Use a simple max() for the max_pkt_offset calulation and delete the
comment about why the cast to u32 is safe.
Signed-off-by: David Laight <david.laight.linux@gmail.com>
---
kernel/bpf/verifier.c | 29 +++++++++++------------------
1 file changed, 11 insertions(+), 18 deletions(-)
diff --git a/kernel/bpf/verifier.c b/kernel/bpf/verifier.c
index ff40e5e65c43..22fa9769fbdb 100644
--- a/kernel/bpf/verifier.c
+++ b/kernel/bpf/verifier.c
@@ -2319,12 +2319,12 @@ static void __update_reg32_bounds(struct bpf_reg_state *reg)

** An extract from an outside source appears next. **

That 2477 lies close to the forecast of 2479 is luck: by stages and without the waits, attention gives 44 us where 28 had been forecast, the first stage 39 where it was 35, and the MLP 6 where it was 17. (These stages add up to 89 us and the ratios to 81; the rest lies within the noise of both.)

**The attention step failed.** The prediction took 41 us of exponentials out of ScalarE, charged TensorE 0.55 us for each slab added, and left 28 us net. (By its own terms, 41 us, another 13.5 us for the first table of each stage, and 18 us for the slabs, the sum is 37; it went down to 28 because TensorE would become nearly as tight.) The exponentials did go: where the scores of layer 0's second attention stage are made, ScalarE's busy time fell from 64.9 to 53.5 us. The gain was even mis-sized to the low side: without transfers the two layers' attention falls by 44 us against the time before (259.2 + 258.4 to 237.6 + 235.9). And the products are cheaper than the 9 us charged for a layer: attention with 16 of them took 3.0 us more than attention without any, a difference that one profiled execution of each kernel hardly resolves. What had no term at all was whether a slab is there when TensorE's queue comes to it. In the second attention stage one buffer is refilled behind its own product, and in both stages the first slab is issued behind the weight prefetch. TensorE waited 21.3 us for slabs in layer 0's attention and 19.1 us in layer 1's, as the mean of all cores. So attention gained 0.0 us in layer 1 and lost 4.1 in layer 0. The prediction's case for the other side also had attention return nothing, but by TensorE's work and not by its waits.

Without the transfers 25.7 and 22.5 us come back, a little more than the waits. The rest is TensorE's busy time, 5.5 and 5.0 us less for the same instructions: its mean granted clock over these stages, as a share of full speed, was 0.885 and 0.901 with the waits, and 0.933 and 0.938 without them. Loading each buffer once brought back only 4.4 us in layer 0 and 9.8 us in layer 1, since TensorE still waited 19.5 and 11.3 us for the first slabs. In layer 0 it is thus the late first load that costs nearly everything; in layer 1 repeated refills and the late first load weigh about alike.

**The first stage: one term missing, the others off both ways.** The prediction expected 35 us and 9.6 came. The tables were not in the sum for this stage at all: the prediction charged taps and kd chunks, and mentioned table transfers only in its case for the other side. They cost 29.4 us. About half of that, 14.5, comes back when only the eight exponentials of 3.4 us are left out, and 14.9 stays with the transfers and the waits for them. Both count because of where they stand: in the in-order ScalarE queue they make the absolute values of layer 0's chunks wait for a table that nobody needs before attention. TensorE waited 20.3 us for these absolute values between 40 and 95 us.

struct tnum var32_off = tnum_subreg(reg->var_off);
/* min signed is max(sign bit) | min(other bits) */
- reg->s32_min_value = max_t(s32, reg->s32_min_value,
- var32_off.value | (var32_off.mask & S32_MIN));
+ reg->s32_min_value = max(reg->s32_min_value,
+ (s32)(var32_off.value | (var32_off.mask & S32_MIN)));
/* max signed is min(sign bit) | max(other bits) */
- reg->s32_max_value = min_t(s32, reg->s32_max_value,
- var32_off.value | (var32_off.mask & S32_MAX));
- reg->u32_min_value = max_t(u32, reg->u32_min_value, (u32)var32_off.value);
+ reg->s32_max_value = min(reg->s32_max_value,
+ (s32)(var32_off.value | (var32_off.mask & S32_MAX)));
+ reg->u32_min_value = max(reg->u32_min_value, (u32)var32_off.value);
reg->u32_max_value = min(reg->u32_max_value,
(u32)(var32_off.value | var32_off.mask));
}
@@ -2332,11 +2332,11 @@ static void __update_reg32_bounds(struct bpf_reg_state *reg)

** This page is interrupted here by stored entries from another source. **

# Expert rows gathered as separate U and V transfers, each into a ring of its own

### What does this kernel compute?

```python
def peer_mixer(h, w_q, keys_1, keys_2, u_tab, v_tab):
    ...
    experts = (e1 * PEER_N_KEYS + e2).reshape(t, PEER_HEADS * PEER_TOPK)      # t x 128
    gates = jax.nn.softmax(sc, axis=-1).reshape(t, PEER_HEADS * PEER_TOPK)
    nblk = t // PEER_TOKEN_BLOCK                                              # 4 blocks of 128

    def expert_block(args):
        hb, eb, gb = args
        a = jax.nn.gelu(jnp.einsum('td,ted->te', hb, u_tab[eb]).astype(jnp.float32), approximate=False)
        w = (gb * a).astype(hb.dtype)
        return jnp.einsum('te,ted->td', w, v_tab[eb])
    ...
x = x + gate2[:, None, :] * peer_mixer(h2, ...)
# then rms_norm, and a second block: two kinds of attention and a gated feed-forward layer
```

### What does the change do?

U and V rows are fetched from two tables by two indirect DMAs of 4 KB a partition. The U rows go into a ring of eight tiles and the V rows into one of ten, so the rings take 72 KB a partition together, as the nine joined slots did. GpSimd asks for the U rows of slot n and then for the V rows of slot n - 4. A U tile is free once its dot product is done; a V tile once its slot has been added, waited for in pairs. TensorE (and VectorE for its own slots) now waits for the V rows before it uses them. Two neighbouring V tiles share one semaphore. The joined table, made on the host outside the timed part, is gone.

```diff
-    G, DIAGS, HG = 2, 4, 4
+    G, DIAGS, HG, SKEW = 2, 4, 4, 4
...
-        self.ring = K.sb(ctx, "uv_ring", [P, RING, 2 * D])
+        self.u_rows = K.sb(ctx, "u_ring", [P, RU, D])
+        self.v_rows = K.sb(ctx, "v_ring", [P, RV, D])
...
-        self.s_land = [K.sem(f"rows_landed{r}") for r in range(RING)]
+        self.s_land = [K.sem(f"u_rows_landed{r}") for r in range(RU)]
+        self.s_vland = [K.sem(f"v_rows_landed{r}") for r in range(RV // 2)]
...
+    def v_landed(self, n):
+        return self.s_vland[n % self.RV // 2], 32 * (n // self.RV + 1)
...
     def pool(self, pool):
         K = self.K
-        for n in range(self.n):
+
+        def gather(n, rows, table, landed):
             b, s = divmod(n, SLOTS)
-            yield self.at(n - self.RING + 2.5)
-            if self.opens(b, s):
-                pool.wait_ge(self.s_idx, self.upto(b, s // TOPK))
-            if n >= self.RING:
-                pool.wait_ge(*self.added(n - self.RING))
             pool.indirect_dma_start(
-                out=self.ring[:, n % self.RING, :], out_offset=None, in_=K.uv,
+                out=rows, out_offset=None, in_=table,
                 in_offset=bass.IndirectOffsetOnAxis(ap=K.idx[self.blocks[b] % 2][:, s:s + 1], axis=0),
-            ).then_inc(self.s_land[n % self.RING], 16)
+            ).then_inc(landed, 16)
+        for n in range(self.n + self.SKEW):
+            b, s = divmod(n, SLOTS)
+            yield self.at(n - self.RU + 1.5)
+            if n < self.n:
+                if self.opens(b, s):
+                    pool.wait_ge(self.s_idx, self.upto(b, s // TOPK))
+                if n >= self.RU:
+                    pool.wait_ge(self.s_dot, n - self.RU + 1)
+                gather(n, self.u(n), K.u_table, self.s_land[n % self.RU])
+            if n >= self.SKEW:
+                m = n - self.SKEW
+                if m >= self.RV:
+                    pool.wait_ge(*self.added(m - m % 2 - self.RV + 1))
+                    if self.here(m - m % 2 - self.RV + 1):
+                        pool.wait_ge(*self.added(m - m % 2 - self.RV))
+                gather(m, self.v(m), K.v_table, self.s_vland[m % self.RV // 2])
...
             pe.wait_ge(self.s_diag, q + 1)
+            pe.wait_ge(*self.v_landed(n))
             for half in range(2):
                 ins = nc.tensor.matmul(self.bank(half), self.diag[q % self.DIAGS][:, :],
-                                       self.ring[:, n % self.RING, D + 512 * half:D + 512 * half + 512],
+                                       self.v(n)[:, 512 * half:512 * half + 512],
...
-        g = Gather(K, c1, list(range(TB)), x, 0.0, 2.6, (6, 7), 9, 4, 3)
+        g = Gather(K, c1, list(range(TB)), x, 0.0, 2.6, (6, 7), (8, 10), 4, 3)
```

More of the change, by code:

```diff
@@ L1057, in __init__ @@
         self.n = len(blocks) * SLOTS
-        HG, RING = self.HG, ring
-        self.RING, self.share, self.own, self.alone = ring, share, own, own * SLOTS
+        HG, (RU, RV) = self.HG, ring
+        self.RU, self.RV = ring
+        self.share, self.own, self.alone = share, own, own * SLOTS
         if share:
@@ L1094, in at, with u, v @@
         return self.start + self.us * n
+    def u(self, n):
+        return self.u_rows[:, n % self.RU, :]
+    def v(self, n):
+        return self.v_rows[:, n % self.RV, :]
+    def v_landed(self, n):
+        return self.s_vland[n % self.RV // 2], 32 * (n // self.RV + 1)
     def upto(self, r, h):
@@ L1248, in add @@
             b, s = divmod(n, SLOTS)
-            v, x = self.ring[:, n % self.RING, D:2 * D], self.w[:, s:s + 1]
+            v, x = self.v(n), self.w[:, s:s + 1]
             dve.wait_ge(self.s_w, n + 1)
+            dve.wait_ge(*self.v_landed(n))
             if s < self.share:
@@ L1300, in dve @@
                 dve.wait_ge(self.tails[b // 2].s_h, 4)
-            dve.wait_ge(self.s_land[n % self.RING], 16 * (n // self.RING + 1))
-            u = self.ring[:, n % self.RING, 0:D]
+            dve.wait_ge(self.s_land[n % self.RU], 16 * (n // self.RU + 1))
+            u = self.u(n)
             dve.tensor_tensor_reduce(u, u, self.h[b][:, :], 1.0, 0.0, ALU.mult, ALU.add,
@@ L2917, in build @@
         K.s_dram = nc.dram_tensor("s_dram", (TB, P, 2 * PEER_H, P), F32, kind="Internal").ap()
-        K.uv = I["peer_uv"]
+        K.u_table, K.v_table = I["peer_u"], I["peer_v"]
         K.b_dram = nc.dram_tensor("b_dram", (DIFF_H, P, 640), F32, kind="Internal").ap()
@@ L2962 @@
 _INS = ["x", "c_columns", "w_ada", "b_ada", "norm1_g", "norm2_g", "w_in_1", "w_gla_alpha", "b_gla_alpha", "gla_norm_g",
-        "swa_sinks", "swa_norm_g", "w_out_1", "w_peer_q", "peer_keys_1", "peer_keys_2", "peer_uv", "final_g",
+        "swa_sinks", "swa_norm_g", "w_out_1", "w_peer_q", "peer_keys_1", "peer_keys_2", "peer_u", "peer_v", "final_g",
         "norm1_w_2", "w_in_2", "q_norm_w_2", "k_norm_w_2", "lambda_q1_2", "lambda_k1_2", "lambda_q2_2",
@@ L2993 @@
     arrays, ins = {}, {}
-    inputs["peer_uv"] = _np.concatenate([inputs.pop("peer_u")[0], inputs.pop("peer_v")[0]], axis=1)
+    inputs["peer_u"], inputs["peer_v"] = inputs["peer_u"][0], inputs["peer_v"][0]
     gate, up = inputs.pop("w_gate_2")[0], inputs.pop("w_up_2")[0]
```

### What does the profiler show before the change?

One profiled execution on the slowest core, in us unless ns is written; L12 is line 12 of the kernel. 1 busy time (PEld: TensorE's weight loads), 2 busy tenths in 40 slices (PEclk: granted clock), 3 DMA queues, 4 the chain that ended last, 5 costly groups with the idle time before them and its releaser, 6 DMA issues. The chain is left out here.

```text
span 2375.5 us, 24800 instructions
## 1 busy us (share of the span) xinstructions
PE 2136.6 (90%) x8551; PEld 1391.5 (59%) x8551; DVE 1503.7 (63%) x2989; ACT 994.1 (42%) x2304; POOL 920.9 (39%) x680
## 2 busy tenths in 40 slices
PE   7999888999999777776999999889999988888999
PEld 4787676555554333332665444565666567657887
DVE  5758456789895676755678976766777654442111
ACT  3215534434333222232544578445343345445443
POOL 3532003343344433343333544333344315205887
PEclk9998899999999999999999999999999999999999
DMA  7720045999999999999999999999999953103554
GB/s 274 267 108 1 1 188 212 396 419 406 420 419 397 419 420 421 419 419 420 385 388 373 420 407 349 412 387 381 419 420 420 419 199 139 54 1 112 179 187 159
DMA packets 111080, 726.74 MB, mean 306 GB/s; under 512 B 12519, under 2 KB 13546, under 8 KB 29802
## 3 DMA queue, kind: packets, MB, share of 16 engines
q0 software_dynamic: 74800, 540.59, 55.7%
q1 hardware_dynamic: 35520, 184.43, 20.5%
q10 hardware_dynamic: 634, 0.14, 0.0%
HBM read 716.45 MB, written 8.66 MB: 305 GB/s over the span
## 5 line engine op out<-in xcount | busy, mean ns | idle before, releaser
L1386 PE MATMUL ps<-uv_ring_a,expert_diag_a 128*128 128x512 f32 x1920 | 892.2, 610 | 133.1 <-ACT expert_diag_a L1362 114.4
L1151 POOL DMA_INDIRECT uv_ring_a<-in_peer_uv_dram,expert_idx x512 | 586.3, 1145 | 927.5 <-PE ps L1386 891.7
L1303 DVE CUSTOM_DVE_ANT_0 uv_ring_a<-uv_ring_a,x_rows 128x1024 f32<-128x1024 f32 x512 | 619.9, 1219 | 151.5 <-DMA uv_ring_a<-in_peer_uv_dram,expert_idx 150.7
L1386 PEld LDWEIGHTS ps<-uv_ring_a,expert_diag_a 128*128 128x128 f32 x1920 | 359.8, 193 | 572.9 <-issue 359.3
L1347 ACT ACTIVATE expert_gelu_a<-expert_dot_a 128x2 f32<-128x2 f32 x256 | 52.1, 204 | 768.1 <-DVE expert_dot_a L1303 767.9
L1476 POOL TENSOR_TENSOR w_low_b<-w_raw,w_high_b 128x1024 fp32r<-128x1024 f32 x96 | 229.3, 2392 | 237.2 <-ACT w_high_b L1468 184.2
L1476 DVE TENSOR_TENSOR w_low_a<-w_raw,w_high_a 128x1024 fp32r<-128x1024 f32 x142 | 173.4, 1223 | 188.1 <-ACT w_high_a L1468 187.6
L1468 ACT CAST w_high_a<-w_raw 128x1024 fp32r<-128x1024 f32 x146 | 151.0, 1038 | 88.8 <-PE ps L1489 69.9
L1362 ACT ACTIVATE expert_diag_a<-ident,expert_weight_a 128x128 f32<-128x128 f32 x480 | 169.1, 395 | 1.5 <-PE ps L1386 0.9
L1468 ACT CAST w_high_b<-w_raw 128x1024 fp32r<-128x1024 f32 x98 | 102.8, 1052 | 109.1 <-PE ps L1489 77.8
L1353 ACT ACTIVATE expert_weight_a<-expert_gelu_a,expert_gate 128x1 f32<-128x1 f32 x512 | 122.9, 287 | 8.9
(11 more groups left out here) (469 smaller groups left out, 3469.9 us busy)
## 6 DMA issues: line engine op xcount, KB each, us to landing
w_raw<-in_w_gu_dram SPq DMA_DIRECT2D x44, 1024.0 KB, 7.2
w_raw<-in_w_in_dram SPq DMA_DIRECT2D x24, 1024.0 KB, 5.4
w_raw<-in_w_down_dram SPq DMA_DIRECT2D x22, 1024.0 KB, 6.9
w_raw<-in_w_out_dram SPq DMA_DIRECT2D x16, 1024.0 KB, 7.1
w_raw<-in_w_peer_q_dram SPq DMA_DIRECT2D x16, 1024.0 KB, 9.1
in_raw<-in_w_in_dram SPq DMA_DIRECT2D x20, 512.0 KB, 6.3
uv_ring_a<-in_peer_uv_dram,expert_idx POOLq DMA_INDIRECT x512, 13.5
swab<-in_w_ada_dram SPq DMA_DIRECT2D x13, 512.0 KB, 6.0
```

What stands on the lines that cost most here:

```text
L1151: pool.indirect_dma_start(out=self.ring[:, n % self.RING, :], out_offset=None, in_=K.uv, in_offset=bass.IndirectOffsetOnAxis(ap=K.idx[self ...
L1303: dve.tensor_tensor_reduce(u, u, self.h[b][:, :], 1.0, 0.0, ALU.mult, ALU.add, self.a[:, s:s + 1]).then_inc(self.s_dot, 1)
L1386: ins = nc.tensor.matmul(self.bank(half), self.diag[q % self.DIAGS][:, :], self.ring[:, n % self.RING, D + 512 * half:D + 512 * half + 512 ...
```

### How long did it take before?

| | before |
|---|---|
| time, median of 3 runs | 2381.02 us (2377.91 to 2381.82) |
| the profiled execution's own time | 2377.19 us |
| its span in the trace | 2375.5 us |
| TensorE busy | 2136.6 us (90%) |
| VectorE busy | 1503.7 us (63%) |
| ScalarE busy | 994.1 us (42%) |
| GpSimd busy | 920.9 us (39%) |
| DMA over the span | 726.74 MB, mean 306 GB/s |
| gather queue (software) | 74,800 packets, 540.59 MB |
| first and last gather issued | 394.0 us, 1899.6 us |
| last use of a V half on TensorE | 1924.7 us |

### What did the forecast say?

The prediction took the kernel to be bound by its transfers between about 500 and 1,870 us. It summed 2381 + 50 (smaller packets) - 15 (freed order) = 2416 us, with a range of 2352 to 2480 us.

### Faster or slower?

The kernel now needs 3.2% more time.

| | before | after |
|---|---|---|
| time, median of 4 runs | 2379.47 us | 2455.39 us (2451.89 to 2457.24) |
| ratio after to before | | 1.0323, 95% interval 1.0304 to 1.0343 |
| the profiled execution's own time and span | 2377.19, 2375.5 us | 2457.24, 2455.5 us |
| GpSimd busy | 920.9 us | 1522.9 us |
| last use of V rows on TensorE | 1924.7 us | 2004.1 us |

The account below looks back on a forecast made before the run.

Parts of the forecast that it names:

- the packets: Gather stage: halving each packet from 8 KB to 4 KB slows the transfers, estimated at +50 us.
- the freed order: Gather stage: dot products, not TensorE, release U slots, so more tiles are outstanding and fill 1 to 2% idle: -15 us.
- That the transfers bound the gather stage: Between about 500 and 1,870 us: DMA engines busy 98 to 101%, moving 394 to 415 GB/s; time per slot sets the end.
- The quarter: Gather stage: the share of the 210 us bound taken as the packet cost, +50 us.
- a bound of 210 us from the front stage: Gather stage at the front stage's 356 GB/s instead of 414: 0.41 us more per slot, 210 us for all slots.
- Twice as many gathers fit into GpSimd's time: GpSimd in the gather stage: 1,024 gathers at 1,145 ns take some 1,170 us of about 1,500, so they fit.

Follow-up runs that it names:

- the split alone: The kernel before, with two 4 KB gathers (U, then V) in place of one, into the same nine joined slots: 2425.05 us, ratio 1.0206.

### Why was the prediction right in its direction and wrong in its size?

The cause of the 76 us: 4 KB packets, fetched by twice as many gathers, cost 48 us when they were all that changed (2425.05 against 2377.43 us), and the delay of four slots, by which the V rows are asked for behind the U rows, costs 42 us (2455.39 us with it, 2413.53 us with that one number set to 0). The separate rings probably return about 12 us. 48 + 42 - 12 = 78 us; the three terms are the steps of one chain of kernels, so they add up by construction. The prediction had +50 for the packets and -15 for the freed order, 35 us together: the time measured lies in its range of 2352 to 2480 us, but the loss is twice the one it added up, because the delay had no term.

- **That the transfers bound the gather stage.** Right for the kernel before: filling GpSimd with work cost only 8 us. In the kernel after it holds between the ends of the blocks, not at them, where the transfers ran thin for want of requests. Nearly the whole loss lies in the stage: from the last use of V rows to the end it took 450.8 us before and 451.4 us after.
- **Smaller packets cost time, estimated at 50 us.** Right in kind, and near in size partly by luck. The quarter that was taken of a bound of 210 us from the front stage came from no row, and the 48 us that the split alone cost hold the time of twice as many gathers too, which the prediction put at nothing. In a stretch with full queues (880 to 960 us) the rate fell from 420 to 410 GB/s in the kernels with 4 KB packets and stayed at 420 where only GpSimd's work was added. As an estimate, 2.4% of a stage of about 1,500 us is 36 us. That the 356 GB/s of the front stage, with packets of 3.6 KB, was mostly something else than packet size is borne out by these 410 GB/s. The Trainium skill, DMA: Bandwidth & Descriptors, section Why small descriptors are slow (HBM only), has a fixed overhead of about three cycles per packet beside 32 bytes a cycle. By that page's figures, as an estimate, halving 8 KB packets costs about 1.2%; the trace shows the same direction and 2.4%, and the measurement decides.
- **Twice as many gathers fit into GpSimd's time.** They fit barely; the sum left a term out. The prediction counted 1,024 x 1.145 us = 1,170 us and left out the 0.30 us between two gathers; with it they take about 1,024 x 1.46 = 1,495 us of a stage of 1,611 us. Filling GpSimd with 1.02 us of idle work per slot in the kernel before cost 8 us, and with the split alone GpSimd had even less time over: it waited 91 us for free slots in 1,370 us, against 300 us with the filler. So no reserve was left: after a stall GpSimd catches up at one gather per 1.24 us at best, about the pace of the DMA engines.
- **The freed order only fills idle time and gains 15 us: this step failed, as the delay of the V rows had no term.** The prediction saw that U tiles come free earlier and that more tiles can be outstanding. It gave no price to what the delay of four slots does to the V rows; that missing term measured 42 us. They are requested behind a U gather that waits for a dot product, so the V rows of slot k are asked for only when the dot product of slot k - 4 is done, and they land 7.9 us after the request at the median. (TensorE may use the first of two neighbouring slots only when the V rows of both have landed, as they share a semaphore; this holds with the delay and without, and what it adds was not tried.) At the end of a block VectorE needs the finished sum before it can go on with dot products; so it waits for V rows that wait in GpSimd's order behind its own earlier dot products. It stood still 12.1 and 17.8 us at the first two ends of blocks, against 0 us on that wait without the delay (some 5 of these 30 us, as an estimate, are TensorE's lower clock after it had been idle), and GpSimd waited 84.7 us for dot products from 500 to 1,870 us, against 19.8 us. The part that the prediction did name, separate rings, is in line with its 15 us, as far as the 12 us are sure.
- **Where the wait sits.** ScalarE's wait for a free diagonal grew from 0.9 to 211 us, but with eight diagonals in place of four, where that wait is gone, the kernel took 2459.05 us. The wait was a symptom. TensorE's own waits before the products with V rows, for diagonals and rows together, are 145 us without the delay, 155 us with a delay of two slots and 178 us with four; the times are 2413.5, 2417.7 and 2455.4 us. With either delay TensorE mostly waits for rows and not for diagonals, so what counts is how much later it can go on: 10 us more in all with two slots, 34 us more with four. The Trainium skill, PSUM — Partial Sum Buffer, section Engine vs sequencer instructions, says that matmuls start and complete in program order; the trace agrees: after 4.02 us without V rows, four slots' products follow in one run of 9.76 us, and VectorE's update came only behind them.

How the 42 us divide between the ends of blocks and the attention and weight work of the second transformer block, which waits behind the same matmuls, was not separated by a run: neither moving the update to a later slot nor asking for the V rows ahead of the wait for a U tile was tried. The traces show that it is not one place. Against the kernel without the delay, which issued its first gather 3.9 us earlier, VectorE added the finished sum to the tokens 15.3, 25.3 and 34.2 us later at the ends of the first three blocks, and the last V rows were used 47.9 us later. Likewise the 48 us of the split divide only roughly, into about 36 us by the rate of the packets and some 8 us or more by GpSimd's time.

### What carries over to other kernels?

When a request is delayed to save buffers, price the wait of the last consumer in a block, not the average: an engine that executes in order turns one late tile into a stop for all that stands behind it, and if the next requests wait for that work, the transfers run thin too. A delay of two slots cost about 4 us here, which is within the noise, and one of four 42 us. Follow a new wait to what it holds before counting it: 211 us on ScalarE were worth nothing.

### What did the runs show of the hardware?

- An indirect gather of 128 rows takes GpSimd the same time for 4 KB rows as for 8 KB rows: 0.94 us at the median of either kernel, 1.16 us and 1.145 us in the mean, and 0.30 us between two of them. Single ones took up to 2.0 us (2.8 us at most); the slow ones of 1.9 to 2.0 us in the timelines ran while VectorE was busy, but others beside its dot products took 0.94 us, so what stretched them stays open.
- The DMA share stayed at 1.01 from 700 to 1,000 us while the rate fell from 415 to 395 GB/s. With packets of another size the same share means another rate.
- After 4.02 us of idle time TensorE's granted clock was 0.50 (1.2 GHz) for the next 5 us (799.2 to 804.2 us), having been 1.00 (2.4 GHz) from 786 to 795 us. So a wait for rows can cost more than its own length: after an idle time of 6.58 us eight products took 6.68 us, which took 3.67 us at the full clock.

static void __update_reg64_bounds(struct bpf_reg_state *reg)
{
/* min signed is max(sign bit) | min(other bits) */
- reg->smin_value = max_t(s64, reg->smin_value,
- reg->var_off.value | (reg->var_off.mask & S64_MIN));
+ reg->smin_value = max(reg->smin_value,
+ (s64)(reg->var_off.value | (reg->var_off.mask & S64_MIN)));
/* max signed is min(sign bit) | max(other bits) */
- reg->smax_value = min_t(s64, reg->smax_value,
- reg->var_off.value | (reg->var_off.mask & S64_MAX));
+ reg->smax_value = min(reg->smax_value,
+ (s64)(reg->var_off.value | (reg->var_off.mask & S64_MAX)));
reg->umin_value = max(reg->umin_value, reg->var_off.value);
reg->umax_value = min(reg->umax_value,
reg->var_off.value | reg->var_off.mask);
@@ -6128,15 +6128,8 @@ static int check_packet_access(struct bpf_verifier_env *env, u32 regno, int off,
return err;
}
- /* __check_mem_access has made sure "off + size - 1" is within u16.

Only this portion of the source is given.